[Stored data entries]

======

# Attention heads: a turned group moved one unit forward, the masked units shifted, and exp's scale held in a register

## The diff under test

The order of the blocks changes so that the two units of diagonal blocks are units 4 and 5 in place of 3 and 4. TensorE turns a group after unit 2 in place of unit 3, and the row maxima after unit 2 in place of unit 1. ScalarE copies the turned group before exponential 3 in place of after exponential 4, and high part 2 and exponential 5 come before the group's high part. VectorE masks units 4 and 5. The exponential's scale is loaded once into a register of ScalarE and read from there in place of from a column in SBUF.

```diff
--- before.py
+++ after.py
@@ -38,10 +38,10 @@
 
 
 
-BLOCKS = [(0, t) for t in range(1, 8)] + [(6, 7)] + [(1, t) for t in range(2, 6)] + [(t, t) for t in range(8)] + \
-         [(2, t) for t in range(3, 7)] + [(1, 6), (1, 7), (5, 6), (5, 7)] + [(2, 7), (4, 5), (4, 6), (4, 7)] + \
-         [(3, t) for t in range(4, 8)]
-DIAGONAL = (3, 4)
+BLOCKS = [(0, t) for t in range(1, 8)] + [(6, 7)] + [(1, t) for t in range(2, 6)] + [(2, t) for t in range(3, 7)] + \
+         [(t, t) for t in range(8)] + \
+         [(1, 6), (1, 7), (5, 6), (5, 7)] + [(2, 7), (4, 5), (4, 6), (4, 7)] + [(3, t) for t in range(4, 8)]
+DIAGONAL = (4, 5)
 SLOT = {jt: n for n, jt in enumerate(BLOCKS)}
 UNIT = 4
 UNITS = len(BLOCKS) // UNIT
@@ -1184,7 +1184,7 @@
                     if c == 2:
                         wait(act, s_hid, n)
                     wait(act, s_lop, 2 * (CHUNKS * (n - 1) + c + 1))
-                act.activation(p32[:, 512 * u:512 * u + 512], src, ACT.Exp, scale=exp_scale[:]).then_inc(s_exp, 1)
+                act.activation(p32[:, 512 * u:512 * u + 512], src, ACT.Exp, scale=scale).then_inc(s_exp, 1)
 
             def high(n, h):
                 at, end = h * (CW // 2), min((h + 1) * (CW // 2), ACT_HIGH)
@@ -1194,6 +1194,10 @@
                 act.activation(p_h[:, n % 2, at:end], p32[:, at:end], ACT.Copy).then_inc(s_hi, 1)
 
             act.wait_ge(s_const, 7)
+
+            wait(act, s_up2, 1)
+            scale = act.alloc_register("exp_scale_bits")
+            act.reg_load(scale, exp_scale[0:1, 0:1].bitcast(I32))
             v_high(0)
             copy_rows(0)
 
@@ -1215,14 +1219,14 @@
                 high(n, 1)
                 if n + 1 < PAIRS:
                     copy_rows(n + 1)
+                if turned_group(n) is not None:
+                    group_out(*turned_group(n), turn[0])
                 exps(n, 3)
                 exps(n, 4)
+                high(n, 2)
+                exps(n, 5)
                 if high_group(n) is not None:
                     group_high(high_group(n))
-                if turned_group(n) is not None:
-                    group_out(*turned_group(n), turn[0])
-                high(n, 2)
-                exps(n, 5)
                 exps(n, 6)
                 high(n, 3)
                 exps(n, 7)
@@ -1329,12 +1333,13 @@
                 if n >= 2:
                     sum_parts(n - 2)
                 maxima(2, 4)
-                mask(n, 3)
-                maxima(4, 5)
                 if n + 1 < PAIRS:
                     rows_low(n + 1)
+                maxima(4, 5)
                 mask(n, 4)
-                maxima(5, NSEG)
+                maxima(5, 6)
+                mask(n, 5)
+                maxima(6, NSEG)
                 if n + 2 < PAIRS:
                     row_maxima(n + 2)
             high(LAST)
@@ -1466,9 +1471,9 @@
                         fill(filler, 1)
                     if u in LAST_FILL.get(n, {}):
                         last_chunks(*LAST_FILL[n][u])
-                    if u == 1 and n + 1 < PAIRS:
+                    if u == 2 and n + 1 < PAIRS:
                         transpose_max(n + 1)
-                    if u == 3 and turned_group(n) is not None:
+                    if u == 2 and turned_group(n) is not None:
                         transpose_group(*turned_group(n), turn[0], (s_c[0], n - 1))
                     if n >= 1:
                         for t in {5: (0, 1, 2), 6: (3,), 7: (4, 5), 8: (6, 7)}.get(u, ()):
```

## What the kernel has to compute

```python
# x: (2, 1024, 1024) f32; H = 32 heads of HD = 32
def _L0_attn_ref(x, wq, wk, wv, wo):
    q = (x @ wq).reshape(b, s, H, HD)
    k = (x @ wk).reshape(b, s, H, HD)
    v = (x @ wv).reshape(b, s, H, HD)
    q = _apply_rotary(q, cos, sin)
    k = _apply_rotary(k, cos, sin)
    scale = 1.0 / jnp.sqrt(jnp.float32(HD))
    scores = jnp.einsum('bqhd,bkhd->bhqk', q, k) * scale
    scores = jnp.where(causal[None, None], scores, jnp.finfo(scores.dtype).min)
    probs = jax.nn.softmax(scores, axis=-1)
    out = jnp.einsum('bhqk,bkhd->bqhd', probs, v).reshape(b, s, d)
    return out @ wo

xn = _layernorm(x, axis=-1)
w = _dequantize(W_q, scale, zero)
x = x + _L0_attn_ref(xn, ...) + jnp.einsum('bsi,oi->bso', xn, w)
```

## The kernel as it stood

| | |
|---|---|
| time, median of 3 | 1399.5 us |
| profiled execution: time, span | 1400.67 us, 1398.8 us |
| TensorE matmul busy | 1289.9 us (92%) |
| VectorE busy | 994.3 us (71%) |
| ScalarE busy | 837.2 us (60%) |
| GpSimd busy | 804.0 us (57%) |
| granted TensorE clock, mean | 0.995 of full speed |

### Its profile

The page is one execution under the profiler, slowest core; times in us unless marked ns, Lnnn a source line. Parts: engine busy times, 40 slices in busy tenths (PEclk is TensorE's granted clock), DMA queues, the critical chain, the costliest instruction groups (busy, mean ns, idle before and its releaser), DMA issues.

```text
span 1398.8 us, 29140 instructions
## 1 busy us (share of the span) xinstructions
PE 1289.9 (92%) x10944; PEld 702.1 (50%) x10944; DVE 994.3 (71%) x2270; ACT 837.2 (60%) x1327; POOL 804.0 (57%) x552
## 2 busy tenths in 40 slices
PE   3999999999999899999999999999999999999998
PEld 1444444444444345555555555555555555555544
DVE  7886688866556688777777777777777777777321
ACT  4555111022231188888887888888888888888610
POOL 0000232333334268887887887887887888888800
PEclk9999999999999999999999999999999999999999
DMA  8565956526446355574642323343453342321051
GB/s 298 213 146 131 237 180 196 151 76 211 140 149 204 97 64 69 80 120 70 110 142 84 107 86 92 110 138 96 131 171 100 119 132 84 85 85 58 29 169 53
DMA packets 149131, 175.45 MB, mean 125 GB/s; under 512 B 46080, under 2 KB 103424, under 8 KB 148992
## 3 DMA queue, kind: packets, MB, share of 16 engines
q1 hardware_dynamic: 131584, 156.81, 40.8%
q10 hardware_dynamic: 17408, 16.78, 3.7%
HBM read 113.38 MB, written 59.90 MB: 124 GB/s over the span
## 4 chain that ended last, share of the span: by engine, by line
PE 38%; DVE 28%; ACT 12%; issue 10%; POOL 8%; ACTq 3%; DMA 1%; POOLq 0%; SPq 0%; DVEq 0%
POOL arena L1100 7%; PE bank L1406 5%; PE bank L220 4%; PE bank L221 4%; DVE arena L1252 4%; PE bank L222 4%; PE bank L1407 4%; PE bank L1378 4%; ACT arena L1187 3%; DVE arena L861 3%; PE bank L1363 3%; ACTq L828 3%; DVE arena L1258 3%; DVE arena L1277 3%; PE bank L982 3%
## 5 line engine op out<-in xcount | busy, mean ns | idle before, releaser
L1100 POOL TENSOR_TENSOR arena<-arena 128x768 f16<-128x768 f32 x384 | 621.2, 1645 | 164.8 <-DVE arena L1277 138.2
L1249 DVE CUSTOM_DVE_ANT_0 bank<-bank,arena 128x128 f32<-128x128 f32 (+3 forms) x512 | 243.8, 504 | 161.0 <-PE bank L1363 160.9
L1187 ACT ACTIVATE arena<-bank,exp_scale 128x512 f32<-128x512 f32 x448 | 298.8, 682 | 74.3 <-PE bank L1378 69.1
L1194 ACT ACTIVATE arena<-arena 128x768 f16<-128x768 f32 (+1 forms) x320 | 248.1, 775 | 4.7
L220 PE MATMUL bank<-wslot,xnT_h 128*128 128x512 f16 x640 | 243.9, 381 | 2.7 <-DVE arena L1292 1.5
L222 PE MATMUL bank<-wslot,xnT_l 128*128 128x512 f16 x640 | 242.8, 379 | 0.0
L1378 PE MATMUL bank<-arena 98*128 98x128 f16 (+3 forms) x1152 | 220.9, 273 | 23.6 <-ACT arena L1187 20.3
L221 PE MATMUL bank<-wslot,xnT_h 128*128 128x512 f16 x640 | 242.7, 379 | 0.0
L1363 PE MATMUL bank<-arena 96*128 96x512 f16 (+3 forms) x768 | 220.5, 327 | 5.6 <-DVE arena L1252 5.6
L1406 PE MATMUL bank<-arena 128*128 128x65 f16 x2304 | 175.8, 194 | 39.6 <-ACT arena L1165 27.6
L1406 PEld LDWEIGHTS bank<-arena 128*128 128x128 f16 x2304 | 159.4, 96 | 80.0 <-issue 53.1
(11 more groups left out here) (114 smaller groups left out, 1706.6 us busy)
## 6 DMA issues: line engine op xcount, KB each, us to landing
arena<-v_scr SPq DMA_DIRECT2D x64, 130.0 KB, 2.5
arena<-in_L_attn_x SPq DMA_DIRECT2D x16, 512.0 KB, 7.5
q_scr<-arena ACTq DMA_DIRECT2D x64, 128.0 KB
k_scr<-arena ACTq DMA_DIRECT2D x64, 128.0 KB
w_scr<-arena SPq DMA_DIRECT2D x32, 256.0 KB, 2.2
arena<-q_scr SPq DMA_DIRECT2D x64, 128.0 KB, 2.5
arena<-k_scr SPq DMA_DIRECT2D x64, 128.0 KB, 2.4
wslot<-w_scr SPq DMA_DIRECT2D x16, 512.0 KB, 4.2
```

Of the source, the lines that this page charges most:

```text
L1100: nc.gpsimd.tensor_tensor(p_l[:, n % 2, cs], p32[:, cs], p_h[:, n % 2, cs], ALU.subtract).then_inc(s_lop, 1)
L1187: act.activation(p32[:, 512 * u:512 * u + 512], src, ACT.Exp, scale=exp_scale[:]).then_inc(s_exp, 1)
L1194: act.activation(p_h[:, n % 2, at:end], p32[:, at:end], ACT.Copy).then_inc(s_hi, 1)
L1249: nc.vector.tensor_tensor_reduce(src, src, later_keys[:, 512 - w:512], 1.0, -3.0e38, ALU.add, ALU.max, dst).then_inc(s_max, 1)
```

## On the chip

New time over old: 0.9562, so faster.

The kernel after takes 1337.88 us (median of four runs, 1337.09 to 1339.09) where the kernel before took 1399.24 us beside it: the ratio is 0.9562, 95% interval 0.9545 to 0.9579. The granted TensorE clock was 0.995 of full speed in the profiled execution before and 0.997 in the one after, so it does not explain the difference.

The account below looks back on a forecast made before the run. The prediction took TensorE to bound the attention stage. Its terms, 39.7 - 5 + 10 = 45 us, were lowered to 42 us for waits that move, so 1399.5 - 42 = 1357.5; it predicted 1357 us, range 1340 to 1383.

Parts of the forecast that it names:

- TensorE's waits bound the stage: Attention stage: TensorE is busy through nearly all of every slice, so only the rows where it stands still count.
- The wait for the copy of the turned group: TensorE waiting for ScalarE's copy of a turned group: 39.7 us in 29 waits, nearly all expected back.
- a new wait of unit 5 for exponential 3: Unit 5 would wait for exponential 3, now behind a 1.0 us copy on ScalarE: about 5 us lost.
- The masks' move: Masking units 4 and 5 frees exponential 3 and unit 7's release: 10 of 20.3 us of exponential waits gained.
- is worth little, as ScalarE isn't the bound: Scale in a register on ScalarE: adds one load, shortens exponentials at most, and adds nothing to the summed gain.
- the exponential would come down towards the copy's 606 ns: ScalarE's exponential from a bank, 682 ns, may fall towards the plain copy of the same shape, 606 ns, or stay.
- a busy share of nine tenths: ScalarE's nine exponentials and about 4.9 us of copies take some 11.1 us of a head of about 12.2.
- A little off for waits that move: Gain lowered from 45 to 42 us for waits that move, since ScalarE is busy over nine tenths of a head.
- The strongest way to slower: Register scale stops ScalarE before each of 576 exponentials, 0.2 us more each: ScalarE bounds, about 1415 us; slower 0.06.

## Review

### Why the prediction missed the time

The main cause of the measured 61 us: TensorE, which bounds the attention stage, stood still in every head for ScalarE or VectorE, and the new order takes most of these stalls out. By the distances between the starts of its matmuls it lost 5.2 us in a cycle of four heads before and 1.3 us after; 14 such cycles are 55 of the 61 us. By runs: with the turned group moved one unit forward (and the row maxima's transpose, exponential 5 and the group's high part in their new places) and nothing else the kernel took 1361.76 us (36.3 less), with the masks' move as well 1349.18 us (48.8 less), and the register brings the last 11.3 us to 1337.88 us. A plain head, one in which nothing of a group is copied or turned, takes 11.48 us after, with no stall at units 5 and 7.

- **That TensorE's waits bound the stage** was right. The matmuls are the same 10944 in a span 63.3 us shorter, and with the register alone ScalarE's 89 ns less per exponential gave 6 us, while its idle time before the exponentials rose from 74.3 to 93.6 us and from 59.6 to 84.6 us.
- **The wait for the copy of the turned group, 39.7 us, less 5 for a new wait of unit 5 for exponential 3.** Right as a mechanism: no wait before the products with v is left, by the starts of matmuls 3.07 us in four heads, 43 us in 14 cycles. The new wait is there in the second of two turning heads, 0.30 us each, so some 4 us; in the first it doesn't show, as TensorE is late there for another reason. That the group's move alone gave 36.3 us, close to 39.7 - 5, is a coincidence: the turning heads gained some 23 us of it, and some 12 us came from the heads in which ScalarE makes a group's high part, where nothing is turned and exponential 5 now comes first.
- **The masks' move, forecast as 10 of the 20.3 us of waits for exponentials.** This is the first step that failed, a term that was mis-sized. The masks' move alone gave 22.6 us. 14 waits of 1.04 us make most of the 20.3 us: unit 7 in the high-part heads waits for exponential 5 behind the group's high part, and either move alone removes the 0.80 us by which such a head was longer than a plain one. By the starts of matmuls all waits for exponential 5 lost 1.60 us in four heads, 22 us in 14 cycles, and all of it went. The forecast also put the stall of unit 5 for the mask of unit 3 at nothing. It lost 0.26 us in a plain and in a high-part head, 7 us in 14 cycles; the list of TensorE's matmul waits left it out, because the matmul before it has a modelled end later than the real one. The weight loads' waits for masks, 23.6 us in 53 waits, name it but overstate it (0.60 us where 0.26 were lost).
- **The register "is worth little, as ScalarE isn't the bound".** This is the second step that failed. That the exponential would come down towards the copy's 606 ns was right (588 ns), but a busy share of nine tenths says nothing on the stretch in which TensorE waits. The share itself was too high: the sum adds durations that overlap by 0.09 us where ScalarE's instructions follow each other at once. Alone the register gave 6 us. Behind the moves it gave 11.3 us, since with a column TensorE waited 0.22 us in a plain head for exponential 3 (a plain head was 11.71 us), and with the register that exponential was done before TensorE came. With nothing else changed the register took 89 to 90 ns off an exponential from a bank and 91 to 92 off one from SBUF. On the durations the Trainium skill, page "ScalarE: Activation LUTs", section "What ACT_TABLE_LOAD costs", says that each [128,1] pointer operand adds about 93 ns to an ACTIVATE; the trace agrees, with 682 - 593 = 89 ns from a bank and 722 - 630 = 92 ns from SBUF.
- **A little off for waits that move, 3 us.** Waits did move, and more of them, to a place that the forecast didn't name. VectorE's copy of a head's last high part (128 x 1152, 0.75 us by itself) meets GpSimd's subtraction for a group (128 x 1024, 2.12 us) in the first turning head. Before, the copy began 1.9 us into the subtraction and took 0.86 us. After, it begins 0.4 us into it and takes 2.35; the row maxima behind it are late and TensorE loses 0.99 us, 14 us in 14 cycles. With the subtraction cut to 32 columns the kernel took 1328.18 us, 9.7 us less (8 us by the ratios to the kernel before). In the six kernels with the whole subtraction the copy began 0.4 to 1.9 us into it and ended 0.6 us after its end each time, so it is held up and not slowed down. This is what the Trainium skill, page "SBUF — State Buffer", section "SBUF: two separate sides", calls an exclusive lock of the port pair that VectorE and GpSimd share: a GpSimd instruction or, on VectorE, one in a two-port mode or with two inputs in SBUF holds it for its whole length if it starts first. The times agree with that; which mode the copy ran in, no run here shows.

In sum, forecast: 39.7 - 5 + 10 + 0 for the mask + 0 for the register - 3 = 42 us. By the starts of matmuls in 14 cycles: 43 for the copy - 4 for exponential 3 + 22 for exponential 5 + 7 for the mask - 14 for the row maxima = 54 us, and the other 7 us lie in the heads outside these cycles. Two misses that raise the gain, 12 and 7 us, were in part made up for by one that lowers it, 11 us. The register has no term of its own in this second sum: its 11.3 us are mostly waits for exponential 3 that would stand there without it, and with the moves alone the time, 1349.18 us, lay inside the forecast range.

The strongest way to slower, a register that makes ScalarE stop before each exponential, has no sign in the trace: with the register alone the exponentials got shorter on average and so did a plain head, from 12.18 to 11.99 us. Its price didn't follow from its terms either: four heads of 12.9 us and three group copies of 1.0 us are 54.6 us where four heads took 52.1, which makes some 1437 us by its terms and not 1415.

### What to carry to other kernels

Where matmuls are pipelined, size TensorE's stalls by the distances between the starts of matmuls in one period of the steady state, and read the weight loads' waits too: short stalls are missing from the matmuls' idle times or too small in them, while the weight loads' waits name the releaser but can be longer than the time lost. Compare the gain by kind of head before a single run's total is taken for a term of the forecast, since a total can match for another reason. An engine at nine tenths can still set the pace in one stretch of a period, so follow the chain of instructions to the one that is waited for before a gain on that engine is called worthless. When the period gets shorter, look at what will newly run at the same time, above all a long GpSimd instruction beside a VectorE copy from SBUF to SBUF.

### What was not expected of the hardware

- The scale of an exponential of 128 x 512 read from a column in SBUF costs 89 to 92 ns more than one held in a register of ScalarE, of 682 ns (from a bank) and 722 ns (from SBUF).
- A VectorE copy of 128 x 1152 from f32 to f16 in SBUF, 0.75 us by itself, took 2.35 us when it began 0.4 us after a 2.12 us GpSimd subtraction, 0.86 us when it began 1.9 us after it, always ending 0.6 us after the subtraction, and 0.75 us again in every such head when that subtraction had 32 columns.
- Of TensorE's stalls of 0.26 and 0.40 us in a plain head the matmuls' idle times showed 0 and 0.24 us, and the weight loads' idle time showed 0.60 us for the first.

======

Match on "axis": copy every line in the records that has it.

    probs = jax.nn.softmax(scores, axis=-1)
xn = _layernorm(x, axis=-1)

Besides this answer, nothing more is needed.